Vol. 3, Issue 7, Part M (2017)

Abstract

Urbanization, industrialization and other human activities has introduced a number of heavy metal contaminants in the environment. Microorganisms inhabiting such sites are well efficient in developing resistance strategies against toxic heavy metal stress. The present work qualitatively describes uptake of nickel (Ni) and lead (Pb) by epiphytic root bacteria isolated from the rhizosphere of the weedy plant, Acorus calamus treated with heavy metals viz. Ni and Pb contaminated drainage water. This bacterial strain was designated as 10KN and classified as member of Klebsiella sp. on the basis of 16S rRNA gene sequence. The isolated strain showed maximum tolerable concentration (MTC) 1500 mgL^-1 in Ni and 1400 mgL^-1 in Pb toxicity. On the basis of residual analysis study using Microwave Plasma Atomic Emission Spectroscopy (MP-AES) it was proved that Klebsiella sp. 10KN can tolerate Ni stress upto 76.2% whereas Pb stress upto 74.4% in 48 hrs incubation time.
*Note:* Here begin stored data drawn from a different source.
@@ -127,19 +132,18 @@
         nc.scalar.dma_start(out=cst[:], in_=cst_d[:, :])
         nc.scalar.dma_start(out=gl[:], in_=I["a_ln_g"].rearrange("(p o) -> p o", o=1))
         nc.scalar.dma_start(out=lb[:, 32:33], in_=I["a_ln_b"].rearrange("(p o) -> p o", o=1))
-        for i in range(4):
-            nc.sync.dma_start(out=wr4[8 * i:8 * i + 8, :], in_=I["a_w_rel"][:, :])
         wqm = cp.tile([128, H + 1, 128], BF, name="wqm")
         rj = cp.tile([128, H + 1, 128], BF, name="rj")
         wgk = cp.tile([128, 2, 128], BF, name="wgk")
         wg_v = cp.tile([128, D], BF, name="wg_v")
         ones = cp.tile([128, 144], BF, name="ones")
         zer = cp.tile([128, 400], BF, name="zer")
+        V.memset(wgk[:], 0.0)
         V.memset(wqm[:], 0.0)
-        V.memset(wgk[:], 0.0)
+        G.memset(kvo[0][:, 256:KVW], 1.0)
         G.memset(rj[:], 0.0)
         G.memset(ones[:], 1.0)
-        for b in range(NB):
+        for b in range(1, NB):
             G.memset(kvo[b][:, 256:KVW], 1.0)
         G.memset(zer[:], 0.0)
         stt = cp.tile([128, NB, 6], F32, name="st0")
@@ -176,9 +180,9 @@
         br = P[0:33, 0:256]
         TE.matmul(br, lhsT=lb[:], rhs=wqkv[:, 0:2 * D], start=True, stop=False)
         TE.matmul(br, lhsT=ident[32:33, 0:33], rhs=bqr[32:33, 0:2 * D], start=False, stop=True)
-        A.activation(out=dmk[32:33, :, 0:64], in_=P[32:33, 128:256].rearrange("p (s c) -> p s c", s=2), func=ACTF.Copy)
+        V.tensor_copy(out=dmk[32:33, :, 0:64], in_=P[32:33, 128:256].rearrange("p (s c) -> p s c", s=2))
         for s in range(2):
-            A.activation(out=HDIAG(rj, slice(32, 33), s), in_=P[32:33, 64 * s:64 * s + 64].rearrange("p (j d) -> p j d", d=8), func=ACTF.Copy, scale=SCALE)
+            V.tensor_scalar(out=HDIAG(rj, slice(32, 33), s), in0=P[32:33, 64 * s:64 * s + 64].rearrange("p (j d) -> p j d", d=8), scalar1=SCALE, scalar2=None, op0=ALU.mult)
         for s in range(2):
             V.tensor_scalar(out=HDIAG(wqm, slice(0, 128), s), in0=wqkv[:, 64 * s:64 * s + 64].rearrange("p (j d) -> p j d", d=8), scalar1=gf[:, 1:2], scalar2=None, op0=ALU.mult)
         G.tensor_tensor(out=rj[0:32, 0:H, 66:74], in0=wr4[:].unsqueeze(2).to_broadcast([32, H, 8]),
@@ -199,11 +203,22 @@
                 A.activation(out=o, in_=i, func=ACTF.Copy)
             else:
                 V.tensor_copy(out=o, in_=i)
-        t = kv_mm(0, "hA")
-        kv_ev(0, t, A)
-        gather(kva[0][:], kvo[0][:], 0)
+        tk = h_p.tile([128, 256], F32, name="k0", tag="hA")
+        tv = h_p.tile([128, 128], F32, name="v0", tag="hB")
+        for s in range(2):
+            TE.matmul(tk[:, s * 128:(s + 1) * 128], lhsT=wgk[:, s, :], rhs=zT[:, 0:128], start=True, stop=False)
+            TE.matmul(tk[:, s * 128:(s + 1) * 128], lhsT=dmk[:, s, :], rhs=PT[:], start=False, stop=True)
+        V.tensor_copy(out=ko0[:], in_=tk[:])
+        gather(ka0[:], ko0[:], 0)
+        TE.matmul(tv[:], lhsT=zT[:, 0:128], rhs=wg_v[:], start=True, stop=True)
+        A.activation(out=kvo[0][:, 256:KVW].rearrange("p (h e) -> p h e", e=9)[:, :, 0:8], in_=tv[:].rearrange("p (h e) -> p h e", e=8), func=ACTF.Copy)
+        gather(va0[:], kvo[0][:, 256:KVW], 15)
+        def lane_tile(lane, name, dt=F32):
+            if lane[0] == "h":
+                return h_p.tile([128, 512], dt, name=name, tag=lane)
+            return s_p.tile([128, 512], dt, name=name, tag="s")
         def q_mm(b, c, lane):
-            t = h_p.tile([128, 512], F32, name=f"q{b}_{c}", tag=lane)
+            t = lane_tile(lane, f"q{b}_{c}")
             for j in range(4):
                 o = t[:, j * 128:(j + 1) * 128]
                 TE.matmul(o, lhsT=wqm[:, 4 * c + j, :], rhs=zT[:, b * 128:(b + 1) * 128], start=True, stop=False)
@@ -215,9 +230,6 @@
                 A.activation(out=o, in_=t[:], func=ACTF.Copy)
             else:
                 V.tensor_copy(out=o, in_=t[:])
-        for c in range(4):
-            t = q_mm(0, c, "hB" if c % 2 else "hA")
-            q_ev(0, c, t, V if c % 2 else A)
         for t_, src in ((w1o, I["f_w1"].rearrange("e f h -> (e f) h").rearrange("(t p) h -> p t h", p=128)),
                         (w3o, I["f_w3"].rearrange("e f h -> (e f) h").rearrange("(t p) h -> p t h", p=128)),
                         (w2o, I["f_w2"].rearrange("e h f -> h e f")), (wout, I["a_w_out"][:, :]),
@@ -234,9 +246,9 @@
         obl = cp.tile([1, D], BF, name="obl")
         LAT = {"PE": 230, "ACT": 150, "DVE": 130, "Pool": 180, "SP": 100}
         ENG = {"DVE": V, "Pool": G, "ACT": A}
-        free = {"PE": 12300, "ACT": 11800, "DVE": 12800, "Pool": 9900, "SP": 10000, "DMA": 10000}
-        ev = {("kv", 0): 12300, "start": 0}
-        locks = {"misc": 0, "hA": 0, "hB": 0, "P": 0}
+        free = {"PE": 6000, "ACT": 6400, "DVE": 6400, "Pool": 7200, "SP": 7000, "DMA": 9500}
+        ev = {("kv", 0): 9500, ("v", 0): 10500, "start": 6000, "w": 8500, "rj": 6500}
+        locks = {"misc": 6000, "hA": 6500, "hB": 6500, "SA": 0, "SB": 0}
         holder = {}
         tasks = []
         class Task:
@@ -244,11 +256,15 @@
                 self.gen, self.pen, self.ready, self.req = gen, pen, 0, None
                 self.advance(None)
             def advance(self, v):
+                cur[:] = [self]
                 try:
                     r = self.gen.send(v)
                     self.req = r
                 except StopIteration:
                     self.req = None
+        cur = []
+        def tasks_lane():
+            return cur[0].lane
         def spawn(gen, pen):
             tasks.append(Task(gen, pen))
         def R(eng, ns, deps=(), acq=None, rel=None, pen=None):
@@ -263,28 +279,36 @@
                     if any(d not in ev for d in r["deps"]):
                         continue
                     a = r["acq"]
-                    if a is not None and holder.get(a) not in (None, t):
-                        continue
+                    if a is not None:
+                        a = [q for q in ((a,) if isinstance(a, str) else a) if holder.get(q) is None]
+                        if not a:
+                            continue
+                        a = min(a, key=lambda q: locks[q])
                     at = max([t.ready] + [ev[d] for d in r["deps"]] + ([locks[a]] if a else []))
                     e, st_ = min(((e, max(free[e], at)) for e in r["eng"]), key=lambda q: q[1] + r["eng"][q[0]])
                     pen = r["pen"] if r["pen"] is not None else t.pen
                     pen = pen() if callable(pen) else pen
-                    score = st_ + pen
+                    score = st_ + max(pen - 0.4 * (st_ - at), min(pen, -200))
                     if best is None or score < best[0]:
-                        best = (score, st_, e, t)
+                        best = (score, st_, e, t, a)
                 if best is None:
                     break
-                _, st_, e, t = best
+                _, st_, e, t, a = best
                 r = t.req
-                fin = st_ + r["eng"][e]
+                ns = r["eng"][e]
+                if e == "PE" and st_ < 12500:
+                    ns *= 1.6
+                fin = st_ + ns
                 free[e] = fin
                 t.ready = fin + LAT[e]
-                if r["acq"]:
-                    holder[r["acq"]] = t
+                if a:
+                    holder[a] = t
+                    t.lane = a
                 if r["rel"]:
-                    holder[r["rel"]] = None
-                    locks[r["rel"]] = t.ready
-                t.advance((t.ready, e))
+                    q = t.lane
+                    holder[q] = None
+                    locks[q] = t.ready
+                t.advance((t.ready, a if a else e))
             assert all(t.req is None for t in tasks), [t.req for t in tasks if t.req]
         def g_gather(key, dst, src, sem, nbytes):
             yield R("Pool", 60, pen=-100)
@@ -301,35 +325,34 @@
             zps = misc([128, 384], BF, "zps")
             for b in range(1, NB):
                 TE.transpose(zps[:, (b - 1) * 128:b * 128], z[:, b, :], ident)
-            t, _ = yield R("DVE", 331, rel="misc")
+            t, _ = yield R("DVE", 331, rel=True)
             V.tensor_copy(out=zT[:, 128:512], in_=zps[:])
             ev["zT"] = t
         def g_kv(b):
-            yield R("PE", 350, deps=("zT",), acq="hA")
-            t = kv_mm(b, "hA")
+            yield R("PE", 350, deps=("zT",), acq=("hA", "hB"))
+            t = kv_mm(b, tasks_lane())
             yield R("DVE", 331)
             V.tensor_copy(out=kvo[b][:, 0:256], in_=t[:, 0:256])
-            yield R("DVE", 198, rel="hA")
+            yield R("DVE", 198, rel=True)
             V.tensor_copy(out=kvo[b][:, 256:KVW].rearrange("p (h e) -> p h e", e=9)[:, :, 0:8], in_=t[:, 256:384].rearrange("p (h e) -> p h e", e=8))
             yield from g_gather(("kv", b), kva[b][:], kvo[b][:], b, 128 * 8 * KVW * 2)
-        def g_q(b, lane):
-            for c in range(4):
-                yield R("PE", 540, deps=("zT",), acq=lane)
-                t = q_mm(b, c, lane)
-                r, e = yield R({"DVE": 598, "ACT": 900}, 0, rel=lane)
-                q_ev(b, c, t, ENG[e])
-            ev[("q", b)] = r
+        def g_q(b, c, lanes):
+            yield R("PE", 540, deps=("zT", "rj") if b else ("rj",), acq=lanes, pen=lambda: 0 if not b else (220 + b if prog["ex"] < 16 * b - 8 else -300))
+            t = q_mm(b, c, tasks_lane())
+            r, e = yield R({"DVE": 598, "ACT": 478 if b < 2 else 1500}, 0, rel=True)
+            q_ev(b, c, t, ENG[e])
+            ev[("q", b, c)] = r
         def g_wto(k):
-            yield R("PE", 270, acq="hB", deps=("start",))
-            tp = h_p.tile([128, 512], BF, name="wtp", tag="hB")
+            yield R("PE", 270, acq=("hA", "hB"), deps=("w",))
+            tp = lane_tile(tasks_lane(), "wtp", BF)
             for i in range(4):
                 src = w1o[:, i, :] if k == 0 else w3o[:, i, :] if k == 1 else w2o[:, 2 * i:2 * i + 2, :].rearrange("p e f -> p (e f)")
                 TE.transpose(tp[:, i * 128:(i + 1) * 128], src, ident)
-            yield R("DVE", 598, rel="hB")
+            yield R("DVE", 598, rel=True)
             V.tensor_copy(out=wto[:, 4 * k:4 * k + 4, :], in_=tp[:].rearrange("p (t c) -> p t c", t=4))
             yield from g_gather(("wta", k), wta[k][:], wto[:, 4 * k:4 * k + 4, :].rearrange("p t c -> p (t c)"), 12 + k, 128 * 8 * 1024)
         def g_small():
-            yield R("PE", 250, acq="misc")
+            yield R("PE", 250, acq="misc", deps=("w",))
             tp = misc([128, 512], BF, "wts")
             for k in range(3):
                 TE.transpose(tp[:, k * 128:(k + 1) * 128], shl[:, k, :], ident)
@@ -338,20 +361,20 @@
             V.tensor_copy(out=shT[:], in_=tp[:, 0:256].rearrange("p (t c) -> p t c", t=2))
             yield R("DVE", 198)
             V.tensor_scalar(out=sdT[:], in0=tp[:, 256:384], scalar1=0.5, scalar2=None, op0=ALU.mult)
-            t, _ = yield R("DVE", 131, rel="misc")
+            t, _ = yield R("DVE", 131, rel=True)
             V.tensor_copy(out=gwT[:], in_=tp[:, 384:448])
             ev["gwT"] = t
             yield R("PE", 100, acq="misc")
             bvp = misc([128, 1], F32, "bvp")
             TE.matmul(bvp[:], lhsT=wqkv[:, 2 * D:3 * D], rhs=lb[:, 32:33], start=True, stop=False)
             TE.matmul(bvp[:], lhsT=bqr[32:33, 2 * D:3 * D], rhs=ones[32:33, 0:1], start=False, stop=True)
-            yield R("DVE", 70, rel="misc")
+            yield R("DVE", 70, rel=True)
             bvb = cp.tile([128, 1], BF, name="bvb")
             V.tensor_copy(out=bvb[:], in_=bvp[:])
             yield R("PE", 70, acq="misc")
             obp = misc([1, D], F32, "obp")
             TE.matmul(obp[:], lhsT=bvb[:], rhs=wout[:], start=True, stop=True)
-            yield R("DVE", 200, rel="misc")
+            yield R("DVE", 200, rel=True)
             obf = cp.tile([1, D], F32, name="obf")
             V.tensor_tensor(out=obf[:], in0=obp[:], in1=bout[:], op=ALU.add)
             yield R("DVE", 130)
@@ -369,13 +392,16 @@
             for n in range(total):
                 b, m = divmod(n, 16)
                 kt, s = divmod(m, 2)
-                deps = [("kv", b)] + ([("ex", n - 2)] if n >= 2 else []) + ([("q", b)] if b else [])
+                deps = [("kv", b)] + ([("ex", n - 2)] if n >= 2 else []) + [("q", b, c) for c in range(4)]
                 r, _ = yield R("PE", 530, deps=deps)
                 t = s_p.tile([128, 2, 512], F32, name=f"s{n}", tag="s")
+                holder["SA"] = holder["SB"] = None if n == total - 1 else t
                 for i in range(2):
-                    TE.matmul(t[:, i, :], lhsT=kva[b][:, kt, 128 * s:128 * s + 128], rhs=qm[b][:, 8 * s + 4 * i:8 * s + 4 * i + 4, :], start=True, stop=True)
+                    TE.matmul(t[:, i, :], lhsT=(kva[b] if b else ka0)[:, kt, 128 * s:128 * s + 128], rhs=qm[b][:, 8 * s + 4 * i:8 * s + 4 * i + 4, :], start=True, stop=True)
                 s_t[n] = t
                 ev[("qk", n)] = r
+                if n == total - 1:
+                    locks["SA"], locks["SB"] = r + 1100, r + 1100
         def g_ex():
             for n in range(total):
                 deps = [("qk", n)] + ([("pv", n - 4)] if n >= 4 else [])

Due to the toxicity of Ni and Pb some morphological alterations occurred which were demonstrated by Scanning Electron Microscopy and Energy-Dispersive X-ray spectroscopy (SEM–EDX), Fourier Transform Infrared Spectroscopy (FTIR) and Atomic Force Microscopy (AFM) micrographs of Klebsiella sp. 10KN. The ability of heavy metal resistant bacteria Klebsiella sp. 10KN to uptake Ni and Pb could be utilized in developing feasible bioremediation processes like biosorption and bioaccumulation technologies against toxic heavy metals contaminated site.